[[ EXTRACTED ENTRIES, beginning ]]

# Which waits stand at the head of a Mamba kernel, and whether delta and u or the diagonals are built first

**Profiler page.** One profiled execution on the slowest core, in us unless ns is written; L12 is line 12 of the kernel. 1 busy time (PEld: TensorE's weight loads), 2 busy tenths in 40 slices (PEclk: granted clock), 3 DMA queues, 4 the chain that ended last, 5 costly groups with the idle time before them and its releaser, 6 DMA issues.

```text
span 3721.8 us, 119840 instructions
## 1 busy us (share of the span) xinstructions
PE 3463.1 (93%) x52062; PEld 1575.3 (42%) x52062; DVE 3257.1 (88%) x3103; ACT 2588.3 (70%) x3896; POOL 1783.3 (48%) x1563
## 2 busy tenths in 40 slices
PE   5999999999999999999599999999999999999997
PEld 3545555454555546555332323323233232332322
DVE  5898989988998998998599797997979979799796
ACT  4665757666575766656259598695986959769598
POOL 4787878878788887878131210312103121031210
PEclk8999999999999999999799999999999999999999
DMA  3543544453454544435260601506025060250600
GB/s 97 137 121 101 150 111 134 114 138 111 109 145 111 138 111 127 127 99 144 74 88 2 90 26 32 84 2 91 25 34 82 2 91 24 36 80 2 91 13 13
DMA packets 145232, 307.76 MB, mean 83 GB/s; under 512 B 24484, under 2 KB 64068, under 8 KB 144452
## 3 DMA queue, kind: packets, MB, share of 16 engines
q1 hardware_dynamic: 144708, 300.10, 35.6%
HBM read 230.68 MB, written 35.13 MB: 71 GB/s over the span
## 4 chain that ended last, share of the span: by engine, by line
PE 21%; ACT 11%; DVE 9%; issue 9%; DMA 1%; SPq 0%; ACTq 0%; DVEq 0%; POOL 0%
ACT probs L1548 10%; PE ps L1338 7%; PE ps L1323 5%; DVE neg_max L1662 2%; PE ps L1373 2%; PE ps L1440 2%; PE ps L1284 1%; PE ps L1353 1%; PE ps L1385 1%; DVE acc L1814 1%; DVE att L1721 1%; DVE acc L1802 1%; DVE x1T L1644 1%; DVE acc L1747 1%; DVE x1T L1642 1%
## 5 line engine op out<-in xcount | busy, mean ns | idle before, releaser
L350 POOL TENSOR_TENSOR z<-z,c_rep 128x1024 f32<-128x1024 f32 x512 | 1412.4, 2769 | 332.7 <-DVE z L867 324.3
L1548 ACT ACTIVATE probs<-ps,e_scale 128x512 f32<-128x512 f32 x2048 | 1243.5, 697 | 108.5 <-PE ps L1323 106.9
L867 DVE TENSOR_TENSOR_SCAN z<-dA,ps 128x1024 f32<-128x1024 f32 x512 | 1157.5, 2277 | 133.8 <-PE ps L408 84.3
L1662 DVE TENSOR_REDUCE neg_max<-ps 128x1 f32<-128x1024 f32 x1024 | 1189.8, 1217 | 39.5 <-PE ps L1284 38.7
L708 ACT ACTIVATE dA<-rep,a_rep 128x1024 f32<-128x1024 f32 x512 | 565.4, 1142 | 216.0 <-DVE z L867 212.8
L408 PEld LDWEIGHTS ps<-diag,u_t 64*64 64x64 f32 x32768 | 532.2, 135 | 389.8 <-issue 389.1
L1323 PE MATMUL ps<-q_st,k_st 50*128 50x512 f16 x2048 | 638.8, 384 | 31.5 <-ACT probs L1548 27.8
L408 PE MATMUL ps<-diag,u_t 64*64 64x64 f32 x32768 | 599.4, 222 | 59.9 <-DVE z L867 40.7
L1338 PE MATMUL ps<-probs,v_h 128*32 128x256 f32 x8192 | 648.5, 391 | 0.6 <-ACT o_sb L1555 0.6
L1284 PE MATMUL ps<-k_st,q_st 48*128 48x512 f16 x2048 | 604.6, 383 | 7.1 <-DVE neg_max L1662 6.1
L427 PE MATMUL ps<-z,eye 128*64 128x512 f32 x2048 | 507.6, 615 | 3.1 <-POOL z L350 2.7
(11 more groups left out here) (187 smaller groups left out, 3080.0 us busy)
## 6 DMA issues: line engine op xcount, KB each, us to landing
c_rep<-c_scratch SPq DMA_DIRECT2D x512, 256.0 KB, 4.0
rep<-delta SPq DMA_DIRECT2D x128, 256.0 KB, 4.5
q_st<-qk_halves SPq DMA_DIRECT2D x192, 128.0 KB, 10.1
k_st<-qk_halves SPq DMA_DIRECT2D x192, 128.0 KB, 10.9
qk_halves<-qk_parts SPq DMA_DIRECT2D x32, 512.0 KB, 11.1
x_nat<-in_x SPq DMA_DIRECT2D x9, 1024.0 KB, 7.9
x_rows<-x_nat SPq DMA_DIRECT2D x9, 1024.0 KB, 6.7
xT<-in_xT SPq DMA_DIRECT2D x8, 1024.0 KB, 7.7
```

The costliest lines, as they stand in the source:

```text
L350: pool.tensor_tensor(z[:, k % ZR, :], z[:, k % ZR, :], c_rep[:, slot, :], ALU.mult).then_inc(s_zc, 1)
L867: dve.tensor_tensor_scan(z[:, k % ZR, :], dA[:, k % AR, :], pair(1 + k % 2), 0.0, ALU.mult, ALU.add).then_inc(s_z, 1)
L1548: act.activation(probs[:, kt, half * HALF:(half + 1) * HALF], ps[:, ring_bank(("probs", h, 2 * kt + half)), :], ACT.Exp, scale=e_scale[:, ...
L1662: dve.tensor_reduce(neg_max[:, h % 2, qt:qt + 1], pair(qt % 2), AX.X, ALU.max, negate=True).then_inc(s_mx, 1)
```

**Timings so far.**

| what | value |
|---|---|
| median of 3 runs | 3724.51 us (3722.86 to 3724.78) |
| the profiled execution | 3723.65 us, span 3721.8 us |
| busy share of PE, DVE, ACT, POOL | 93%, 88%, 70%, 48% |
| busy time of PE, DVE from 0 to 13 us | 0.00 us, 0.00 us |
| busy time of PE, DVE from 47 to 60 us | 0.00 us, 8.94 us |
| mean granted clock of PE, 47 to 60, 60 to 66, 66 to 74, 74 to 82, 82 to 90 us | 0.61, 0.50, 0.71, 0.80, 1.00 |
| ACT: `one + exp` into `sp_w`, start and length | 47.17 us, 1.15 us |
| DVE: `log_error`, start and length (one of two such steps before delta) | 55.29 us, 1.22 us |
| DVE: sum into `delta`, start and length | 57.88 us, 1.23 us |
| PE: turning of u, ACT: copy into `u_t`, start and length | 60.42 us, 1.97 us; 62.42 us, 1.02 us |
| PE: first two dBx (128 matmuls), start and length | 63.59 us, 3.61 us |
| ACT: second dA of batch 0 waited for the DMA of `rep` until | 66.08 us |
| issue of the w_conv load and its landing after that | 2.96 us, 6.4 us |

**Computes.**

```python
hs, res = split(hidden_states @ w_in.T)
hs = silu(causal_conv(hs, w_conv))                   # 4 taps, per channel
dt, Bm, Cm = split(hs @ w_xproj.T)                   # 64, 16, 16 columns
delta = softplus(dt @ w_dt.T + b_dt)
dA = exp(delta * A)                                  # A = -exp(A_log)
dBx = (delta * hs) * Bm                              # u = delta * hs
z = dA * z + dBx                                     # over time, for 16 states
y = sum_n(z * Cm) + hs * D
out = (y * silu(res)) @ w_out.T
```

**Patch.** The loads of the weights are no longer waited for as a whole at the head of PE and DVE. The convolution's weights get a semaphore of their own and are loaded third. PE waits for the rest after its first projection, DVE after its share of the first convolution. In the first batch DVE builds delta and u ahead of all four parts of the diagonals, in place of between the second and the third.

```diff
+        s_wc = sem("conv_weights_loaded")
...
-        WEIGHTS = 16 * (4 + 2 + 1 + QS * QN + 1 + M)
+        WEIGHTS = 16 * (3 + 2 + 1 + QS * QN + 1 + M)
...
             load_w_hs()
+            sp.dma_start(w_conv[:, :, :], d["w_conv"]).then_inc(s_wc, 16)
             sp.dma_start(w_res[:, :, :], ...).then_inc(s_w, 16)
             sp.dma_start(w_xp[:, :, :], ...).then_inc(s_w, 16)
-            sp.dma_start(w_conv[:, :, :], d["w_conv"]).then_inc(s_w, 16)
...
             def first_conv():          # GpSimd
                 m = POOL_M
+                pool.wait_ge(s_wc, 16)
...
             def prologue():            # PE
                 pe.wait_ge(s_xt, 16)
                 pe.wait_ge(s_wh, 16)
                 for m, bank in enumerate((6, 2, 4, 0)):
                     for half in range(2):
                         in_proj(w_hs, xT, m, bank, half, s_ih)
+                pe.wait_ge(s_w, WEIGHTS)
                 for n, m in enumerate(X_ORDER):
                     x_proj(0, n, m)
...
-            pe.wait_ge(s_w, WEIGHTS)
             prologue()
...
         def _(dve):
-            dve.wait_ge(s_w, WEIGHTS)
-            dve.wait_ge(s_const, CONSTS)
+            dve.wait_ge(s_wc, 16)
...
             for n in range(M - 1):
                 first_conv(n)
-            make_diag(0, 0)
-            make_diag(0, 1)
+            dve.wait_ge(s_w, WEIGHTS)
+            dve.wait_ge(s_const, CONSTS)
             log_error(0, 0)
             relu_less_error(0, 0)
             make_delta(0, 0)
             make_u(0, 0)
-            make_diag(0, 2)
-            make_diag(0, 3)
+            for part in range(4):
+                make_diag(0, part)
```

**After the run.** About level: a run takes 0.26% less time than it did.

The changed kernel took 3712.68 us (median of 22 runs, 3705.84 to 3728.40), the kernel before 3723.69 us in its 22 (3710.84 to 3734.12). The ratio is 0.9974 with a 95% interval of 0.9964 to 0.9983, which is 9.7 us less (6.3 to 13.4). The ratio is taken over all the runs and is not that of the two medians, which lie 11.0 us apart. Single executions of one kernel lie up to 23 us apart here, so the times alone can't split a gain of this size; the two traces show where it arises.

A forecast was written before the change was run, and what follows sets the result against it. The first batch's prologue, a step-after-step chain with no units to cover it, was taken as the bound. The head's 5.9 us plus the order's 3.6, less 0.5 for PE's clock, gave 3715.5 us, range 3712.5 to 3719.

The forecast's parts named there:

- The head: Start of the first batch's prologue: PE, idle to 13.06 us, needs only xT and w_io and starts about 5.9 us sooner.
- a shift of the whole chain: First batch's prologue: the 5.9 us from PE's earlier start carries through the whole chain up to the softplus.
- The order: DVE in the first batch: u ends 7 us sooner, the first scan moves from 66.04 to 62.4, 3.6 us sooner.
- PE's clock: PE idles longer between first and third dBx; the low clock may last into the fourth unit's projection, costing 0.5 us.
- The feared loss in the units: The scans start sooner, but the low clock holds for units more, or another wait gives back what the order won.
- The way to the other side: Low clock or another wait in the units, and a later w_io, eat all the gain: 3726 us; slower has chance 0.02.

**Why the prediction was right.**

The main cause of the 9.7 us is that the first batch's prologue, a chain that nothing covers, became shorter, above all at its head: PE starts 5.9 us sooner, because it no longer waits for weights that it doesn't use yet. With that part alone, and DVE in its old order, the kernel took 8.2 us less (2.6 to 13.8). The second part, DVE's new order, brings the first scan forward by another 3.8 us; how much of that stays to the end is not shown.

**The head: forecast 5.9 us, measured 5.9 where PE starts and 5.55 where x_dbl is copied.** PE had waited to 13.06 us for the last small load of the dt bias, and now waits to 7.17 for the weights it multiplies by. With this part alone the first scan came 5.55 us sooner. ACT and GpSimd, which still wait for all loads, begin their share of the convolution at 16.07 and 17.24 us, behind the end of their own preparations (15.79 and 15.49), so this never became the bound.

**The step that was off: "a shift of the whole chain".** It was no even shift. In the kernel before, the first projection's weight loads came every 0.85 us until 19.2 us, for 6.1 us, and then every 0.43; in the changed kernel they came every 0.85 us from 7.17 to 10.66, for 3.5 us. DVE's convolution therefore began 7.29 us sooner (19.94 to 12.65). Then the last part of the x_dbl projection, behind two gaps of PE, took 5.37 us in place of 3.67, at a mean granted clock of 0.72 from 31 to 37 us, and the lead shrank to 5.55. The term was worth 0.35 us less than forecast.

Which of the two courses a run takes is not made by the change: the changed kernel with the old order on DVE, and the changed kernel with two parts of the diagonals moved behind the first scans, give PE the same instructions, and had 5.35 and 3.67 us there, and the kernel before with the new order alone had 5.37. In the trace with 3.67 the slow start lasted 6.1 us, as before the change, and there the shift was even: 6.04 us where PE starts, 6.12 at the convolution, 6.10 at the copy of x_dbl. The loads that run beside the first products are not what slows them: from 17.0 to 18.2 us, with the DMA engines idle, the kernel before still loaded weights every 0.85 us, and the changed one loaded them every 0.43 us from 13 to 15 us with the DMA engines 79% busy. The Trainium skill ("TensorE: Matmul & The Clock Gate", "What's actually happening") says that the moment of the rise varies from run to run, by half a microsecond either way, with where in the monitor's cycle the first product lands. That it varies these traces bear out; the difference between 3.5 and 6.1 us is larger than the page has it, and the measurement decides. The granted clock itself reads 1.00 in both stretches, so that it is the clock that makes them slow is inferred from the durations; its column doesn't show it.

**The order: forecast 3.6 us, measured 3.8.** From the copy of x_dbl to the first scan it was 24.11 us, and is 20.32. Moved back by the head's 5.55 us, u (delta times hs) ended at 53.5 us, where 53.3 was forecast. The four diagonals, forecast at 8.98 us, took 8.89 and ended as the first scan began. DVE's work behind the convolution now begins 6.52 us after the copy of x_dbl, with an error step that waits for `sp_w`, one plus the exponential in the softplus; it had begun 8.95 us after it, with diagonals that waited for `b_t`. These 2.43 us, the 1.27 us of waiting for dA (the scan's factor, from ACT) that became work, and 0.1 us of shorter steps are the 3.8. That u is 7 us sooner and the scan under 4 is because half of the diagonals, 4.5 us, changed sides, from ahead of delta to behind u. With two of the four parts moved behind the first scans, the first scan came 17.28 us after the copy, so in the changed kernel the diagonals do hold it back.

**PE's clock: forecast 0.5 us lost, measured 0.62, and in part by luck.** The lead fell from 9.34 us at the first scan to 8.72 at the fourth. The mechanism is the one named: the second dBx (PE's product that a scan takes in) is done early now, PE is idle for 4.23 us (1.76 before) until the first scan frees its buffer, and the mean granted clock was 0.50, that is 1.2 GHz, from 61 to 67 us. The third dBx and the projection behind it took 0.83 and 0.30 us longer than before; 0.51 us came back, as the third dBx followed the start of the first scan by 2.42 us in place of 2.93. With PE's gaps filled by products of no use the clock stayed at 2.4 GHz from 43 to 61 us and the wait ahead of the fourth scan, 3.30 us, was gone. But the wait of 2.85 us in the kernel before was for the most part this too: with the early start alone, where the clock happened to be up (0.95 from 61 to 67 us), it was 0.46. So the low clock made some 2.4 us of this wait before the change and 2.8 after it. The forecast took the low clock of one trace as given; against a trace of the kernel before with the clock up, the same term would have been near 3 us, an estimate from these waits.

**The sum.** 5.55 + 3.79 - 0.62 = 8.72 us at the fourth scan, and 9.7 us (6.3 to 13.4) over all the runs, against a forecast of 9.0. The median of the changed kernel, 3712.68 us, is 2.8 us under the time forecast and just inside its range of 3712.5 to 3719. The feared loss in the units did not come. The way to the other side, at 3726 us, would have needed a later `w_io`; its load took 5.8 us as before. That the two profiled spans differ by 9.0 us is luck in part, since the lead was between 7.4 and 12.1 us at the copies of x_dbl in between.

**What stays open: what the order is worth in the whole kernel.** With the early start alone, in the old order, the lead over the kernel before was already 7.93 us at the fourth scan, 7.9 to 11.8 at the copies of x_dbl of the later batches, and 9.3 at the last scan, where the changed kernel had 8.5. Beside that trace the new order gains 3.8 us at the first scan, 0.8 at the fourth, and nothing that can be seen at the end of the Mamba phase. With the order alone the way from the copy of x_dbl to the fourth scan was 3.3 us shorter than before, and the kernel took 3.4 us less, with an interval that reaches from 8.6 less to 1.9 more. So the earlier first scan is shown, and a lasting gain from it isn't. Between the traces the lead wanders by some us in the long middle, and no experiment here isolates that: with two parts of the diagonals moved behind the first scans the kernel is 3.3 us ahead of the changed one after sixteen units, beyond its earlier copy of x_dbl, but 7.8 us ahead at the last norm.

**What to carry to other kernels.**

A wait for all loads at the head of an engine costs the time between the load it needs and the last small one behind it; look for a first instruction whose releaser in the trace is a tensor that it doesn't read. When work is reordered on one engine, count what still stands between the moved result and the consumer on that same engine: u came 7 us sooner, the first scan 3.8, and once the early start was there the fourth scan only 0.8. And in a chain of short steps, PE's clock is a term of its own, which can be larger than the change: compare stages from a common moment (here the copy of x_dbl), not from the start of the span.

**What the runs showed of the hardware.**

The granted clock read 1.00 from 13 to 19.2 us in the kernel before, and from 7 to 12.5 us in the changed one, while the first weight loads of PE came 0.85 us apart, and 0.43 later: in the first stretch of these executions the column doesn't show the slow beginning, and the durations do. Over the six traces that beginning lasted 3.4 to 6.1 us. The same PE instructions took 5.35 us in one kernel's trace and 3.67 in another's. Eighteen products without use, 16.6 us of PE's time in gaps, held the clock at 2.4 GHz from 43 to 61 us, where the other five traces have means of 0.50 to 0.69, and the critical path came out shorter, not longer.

[[ EXTRACTED ENTRIES, end ]]

#### [WORK REQUIRED]
Each line of the entries above that includes "packets" counts once; state how many such lines there are, with the number as the only answer.

#### [FINAL ANSWER]
2